Protostomes vs. Deuterostomes
- Developmental pathways showing differences in cleavage, coelom formation, and blastopore fate.
Segmentation
- Definition: Division of body into repeating segments; particularly evident in Annelida and Arthropoda.
- Evolution of segmentation associated with Hox genes and adaptive body forms.
Diversification of Tissues
- The genetic tool kit for muscle evolution, including actin and myosin, with similar components found across lineages.
Sensory Systems
- Different sensory organs (sight, sound, touch) evolved to meet ecological roles, with examples such as compound eyes in arthropods.
- Mechanoreception including organ systems like hair cells in ears for detecting sound and pressure.
Feeding Mechanisms
- Various feeding strategies such as deposit feeders, suspension feeders, fluid feeders, and mass feeders linked with mouthpart adaptations.
Digestive Systems
- Two types of digestive tracts: incomplete and complete, detailing their advantages.

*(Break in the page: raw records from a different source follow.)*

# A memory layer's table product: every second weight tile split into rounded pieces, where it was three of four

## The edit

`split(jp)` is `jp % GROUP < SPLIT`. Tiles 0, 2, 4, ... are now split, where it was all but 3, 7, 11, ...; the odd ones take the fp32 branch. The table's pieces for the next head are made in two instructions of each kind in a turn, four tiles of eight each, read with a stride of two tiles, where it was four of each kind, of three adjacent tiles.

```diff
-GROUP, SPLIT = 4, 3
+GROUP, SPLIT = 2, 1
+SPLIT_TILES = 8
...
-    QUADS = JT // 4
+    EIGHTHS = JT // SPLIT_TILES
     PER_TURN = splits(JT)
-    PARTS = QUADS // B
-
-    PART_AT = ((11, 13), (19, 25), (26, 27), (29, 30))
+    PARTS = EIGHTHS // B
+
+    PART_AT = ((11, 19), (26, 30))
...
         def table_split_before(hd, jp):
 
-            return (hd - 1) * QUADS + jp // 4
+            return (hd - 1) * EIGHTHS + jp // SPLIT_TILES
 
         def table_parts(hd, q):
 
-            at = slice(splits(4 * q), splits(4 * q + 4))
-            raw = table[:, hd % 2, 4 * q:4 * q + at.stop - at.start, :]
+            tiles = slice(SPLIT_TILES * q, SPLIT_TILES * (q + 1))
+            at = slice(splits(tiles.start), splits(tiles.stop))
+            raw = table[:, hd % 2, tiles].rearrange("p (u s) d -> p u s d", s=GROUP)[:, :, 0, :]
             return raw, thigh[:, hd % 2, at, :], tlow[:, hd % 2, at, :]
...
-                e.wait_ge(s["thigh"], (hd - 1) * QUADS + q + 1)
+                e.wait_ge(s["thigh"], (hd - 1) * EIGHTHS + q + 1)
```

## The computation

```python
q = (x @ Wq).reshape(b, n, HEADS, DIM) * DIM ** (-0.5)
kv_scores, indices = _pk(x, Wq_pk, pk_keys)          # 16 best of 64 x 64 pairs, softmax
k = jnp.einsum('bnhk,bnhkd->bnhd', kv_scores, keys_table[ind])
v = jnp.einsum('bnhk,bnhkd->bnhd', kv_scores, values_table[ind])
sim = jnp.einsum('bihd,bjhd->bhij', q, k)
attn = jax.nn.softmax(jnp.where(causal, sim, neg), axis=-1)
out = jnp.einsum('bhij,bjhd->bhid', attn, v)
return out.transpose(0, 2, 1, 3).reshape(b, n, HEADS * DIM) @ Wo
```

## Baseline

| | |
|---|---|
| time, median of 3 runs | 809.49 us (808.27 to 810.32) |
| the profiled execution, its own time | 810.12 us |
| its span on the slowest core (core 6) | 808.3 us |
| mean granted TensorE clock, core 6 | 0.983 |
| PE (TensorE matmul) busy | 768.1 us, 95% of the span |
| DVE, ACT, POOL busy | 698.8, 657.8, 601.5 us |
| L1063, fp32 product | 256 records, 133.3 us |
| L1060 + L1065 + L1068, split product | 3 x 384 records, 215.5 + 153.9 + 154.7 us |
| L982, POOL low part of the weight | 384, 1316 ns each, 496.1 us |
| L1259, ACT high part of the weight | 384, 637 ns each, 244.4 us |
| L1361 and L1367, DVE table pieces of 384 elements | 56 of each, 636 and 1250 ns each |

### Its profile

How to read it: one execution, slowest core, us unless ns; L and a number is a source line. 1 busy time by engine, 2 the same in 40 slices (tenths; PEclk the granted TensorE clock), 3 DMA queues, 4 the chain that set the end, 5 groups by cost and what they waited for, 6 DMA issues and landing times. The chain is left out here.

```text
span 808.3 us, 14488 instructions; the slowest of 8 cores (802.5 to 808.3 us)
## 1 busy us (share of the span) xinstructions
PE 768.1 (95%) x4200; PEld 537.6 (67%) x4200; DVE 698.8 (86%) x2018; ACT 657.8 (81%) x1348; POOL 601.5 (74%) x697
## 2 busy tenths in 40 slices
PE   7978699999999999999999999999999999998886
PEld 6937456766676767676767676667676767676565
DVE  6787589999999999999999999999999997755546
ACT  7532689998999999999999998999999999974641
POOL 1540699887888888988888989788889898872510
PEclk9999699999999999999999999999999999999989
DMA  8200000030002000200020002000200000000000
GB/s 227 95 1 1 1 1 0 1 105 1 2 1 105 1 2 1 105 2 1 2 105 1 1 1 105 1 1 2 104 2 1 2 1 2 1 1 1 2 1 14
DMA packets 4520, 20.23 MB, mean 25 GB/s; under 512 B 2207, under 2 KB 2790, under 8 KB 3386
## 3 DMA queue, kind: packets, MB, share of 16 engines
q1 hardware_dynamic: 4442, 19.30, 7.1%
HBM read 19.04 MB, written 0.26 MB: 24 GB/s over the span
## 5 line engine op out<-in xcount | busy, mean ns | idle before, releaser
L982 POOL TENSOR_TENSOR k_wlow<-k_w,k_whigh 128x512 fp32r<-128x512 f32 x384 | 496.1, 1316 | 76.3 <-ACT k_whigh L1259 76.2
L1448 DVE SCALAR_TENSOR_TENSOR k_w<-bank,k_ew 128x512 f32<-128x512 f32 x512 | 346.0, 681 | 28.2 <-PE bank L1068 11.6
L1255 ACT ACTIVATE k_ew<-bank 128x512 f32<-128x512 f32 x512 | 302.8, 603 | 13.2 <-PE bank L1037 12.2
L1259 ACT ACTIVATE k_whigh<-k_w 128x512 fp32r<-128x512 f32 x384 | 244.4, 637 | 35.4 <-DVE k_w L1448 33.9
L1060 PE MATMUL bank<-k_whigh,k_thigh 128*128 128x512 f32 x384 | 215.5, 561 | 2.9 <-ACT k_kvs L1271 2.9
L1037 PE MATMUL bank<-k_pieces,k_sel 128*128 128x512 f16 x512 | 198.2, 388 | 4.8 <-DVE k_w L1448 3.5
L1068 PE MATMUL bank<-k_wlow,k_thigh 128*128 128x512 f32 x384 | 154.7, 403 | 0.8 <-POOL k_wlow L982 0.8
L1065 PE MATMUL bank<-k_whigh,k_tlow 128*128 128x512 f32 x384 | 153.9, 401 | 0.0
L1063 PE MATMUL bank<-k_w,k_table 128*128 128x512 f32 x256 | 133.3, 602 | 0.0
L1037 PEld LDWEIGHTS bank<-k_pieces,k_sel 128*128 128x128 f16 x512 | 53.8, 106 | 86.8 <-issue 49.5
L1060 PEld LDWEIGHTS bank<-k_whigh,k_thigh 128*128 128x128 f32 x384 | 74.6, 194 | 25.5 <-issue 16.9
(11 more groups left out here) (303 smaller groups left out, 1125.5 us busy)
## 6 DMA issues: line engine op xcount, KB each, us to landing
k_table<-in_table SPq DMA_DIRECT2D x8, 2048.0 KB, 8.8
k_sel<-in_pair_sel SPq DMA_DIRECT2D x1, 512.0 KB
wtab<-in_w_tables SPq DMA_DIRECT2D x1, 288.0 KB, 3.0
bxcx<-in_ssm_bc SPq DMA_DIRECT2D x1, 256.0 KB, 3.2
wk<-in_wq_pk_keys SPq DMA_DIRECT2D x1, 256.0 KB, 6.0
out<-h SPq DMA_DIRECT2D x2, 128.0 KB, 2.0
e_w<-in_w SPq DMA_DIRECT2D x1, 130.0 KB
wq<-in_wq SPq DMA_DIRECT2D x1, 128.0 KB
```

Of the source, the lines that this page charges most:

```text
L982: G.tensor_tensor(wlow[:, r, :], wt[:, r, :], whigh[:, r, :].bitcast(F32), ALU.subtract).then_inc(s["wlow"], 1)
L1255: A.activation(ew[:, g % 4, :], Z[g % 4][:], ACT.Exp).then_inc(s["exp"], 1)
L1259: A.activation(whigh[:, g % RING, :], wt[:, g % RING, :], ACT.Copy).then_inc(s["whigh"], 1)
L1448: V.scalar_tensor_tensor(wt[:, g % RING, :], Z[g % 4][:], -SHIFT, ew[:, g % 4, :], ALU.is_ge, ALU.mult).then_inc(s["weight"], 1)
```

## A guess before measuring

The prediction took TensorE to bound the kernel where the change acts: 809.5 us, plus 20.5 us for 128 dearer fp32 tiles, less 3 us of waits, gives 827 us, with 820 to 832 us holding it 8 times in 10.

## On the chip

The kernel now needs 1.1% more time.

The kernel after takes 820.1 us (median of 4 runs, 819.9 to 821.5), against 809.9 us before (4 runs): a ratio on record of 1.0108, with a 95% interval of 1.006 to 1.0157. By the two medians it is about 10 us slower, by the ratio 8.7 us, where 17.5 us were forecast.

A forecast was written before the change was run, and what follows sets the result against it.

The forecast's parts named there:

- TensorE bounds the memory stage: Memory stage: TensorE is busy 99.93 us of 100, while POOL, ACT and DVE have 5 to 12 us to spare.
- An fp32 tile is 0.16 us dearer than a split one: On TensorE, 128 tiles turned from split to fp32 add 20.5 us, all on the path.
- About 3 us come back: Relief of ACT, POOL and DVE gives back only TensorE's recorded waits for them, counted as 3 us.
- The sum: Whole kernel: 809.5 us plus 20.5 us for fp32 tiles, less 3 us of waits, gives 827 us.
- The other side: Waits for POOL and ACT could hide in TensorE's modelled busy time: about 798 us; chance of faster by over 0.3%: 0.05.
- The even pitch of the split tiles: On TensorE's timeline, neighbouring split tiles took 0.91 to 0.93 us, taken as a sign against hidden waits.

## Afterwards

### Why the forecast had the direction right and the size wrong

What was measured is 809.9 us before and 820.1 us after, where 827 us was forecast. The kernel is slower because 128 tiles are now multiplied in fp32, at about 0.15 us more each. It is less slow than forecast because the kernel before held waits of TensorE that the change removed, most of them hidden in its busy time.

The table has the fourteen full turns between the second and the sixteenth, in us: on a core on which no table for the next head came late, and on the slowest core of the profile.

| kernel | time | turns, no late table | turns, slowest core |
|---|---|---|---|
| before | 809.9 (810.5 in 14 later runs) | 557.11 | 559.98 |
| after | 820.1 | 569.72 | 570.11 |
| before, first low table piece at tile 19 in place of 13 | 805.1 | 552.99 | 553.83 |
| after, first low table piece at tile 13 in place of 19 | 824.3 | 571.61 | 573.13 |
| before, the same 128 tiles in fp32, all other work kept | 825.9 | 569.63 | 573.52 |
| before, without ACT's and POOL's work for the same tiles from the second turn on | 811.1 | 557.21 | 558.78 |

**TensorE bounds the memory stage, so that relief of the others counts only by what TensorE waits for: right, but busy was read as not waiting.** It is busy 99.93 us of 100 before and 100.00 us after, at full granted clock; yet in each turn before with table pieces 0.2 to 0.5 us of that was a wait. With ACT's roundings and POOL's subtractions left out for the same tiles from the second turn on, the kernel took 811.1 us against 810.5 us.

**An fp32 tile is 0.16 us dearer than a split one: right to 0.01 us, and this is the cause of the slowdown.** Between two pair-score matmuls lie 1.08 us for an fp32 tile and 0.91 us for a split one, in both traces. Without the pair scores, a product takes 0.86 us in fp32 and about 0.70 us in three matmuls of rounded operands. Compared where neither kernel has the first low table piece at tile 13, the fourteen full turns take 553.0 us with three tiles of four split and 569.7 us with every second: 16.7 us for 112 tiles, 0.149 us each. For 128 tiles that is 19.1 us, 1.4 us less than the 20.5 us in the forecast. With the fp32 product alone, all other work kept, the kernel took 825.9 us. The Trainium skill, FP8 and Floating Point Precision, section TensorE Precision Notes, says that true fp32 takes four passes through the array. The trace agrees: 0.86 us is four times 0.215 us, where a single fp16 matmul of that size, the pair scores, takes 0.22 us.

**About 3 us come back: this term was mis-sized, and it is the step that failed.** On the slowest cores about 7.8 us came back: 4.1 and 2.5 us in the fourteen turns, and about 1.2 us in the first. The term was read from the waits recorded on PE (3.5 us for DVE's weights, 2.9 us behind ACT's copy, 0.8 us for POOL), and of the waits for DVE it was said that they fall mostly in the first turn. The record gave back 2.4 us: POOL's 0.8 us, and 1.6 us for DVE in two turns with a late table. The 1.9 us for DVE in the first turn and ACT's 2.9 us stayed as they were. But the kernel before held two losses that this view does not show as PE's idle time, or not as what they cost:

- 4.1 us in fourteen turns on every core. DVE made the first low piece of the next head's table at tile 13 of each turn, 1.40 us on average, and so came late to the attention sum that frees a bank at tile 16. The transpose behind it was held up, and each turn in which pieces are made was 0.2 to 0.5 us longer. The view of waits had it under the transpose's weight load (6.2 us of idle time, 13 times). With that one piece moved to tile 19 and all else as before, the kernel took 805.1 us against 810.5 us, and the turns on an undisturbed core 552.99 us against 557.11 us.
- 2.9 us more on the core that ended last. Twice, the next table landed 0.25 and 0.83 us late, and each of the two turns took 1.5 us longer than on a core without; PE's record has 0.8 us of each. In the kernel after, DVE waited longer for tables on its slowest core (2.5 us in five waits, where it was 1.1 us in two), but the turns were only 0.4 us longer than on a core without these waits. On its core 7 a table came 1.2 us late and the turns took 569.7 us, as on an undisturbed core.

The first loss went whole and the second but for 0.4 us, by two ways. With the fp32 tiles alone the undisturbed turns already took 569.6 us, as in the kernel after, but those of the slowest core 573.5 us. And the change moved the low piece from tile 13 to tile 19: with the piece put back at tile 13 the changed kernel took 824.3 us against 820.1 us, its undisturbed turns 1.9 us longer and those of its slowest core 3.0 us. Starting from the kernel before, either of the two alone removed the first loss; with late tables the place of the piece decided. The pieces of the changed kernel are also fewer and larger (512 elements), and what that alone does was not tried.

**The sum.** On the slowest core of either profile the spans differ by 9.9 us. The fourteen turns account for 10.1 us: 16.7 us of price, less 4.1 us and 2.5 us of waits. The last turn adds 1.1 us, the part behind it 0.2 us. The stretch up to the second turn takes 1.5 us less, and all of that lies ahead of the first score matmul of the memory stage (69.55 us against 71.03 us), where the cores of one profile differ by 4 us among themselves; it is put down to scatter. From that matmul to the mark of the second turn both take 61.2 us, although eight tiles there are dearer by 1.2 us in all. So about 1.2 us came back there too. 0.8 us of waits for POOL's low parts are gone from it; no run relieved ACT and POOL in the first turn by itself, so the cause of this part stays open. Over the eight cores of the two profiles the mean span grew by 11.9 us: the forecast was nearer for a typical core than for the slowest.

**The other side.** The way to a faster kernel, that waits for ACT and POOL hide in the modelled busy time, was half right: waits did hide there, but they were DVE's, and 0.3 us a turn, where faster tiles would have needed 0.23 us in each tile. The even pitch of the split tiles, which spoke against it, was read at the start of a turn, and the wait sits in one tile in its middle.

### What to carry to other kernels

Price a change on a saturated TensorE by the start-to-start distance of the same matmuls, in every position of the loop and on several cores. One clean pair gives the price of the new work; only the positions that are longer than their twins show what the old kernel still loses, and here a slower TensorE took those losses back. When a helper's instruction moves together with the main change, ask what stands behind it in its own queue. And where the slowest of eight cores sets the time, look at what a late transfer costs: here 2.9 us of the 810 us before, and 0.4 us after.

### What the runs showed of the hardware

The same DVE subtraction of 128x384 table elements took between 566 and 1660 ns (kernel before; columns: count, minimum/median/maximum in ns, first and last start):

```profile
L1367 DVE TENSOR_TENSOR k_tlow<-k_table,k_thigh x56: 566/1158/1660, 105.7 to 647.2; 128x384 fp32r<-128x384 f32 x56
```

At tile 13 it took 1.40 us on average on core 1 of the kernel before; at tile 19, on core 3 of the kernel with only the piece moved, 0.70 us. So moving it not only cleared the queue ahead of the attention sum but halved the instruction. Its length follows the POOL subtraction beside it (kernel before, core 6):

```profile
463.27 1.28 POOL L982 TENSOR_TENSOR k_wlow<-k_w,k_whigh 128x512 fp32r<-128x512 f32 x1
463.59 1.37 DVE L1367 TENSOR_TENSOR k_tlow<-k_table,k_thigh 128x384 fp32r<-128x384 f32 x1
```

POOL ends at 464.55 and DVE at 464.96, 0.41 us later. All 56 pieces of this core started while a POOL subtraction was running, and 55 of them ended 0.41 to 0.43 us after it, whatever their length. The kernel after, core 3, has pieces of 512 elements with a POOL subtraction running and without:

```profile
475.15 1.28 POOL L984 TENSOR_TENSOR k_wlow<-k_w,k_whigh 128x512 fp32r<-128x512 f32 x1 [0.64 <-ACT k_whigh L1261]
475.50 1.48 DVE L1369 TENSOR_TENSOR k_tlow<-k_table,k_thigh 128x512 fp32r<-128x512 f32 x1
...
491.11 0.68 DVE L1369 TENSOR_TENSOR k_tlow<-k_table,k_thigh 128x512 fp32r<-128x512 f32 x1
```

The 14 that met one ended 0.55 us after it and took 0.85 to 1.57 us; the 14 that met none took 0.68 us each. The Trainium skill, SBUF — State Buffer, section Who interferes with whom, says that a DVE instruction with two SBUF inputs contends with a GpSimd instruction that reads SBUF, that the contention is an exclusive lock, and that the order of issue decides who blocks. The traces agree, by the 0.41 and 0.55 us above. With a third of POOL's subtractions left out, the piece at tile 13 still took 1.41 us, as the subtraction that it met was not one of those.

- Special adaptations in digestive tracts, notably in vertebrates and ruminants for handling cellulose.
Movement Innovations
- Types of limbs and skeletal systems facilitating movement (hydrostatic skeletons in annelids; endoskeletons in vertebrates).
- Comparative anatomy showing how diverse animal forms achieve locomotion.
Reproductive Strategies
- Modes of reproduction in animals: asexual, internal fertilization, external fertilization, and different embryonic development strategies (viviparous, oviparous, and ovoviviparous).
Conclusion
- Animal evolution is marked by significant innovations in structure, function, and adaptability, defining their ecological roles and diversifying life forms.